Durante todos estes anos de serviço prestados a camponeses e populações tradicionais no baixo Amazonas, a CPT tem observado um grande aumento de conflitos provocados pela grilagem e concentração de terras, tanto em terra federais como estaduais. O descalabro provocado com a grilagem de terras em nossa região com a venda de terras públicas motivada pelo mercado da soja que deflagrou na operação FAROESTE em 2004 (que até hoje não foi solucionada) é um claro exemplo de medidas ilegais para controlar as terras na região.

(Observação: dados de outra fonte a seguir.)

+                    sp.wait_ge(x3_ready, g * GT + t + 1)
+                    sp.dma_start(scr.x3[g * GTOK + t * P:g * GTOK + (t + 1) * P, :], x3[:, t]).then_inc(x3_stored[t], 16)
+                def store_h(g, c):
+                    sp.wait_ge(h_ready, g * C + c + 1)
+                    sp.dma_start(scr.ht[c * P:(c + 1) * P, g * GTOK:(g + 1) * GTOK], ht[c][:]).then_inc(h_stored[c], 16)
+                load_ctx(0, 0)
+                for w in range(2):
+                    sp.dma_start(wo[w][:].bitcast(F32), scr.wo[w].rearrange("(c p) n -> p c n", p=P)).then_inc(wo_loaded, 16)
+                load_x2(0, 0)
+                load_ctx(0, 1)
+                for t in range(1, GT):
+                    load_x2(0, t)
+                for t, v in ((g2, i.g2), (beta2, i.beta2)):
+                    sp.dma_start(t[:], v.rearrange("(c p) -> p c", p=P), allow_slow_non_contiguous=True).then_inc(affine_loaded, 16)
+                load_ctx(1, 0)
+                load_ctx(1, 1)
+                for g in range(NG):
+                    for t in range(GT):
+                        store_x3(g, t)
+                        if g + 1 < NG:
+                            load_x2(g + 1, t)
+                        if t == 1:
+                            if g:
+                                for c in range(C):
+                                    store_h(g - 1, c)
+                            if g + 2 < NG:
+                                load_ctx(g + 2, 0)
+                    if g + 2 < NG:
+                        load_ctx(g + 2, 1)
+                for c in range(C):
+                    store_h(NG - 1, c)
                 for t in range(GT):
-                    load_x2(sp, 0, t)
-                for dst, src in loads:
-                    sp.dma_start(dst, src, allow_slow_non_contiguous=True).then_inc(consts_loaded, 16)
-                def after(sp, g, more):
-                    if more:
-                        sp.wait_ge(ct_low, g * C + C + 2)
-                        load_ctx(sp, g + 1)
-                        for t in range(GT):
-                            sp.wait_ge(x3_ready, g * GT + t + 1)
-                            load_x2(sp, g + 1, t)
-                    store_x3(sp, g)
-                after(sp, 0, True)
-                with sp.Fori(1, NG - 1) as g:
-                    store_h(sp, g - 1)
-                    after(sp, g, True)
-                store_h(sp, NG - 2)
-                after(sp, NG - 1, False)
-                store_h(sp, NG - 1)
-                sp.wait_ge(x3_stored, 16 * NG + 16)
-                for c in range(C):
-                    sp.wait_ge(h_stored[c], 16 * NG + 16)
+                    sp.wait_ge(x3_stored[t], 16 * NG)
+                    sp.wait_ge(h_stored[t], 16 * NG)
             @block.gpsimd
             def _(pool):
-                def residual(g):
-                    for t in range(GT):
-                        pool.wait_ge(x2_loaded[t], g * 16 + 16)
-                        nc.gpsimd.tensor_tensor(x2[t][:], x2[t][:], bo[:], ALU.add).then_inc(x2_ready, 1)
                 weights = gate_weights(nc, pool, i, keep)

O Zoneamento Econômico Ecológico do Estado do Pará e várias outras tentativas de aumentar as áreas de desmatamento, como a diminuição da reserva legal, por exemplo, são medidas claras de incentivo a monocultivos. Outra ameaça que este programa acarreta é a possibilidade de legalizar grandes propriedades em áreas de várzea.
Portanto, não podemos aceitar que instrumentos como o Programa Terra Legal e a lei de alienação de terras públicas do estado sejam efetivados para acirrar ainda mais os conflitos no campo que todos os anos são denunciados pela CPT e outras organizações representantes dos trabalhadores rurais e populações tradicionais.